Task objective:
Where does the string "still" appear in the records? Copy every line that contains it.

[Source data]
----------------

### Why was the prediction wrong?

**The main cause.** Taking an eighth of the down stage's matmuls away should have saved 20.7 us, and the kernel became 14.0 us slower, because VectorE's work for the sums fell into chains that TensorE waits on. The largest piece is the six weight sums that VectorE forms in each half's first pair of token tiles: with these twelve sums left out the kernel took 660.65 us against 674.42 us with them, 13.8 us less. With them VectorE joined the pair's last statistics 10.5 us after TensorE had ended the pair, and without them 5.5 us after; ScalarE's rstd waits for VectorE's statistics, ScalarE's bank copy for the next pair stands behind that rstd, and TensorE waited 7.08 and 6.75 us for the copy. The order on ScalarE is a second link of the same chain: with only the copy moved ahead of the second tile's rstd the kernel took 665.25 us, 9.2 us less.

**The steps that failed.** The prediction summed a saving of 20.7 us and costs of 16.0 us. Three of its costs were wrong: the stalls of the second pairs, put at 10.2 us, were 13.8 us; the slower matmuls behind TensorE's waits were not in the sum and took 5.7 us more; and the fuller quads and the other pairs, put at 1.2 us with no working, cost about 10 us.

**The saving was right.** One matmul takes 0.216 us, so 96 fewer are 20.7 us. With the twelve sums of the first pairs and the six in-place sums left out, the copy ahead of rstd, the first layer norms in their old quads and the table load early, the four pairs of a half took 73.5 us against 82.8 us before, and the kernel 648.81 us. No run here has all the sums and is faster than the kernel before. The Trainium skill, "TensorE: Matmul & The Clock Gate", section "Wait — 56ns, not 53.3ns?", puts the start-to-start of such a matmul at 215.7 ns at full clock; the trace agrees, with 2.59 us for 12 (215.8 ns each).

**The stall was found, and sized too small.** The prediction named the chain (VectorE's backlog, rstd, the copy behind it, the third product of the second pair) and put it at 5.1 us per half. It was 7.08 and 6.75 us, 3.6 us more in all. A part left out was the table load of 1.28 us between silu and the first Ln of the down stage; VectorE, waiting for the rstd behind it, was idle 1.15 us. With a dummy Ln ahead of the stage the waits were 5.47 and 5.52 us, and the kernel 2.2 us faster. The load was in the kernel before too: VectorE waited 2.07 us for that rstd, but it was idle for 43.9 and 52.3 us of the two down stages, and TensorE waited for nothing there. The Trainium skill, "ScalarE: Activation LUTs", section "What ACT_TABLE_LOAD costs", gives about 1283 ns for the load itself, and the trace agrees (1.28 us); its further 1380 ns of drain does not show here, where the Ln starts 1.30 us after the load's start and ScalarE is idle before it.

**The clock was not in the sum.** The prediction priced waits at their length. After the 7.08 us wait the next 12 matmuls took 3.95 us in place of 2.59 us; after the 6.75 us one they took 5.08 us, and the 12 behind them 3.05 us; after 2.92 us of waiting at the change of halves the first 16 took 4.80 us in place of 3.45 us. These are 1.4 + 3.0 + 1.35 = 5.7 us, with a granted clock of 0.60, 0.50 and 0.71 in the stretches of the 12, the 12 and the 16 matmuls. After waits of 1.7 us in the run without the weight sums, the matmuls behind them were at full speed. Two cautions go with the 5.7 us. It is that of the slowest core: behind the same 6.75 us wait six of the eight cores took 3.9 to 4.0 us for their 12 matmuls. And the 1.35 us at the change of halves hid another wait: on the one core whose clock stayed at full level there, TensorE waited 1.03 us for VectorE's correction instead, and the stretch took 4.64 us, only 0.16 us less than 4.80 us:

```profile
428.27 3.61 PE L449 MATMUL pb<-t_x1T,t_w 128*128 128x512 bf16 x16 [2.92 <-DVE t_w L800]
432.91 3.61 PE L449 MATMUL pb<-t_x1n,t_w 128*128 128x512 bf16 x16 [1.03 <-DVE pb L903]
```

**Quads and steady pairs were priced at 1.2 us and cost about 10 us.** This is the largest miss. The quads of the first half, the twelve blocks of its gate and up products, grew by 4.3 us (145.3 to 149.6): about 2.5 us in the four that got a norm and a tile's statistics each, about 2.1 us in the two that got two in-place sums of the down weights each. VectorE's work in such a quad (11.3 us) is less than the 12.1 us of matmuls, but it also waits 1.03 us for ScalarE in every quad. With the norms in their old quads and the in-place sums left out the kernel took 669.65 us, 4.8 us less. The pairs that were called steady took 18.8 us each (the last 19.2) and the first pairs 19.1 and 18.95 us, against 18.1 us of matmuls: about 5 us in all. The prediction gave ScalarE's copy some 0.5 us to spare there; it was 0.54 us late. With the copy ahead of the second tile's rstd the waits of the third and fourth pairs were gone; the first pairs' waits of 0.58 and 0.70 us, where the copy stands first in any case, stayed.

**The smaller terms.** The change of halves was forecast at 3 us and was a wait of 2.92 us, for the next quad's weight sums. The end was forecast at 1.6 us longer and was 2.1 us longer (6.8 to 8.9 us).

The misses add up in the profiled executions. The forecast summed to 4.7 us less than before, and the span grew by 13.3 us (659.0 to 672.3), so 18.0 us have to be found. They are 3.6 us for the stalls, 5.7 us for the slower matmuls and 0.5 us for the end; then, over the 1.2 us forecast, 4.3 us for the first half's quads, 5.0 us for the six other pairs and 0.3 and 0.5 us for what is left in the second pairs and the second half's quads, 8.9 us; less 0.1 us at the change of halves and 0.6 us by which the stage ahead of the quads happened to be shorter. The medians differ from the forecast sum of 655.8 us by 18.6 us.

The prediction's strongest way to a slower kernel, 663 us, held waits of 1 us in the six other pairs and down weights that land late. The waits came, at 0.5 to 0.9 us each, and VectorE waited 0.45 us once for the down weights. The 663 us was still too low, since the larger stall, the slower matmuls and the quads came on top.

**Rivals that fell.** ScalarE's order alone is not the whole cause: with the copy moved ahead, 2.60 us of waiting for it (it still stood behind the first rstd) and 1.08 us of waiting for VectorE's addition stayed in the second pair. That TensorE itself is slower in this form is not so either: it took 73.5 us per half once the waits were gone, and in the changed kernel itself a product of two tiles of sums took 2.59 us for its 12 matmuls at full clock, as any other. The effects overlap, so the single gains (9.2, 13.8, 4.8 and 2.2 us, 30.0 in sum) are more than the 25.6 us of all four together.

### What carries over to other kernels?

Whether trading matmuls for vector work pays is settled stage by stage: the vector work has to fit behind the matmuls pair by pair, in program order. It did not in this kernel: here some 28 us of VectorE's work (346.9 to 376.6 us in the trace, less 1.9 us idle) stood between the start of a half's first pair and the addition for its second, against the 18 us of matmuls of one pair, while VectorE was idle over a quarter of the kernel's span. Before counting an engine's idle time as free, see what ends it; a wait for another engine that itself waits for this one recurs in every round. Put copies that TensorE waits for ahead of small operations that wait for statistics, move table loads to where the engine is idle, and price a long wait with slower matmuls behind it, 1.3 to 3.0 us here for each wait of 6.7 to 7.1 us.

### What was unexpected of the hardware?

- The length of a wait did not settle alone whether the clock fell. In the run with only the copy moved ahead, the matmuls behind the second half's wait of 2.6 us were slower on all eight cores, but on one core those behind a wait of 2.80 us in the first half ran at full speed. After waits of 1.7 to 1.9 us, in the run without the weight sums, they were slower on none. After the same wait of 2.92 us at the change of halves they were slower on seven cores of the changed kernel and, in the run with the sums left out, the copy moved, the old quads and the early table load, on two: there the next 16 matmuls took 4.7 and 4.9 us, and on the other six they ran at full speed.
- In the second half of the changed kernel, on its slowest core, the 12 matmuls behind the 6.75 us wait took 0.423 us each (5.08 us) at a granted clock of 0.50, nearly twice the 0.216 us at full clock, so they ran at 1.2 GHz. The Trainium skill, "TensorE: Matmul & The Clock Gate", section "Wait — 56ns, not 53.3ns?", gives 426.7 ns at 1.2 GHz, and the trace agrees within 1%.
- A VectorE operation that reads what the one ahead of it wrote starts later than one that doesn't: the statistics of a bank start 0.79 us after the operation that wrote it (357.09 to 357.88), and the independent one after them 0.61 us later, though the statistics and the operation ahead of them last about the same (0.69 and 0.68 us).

----------------

Completed task:
The prediction's strongest way to a slower kernel, 663 us, held waits of 1 us in the six other pairs and down weights that land late. The waits came, at 0.5 to 0.9 us each, and VectorE waited 0.45 us once for the down weights. The 663 us was still too low, since the larger stall, the slower matmuls and the quads came on top.
**Rivals that fell.** ScalarE's order alone is not the whole cause: with the copy moved ahead, 2.60 us of waiting for it (it still stood behind the first rstd) and 1.08 us of waiting for VectorE's addition stayed in the second pair. That TensorE itself is slower in this form is not so either: it took 73.5 us per half once the waits were gone, and in the changed kernel itself a product of two tiles of sums took 2.59 us for its 12 matmuls at full clock, as any other. The effects overlap, so the single gains (9.2, 13.8, 4.8 and 2.2 us, 30.0 in sum) are more than the 25.6 us of all four together.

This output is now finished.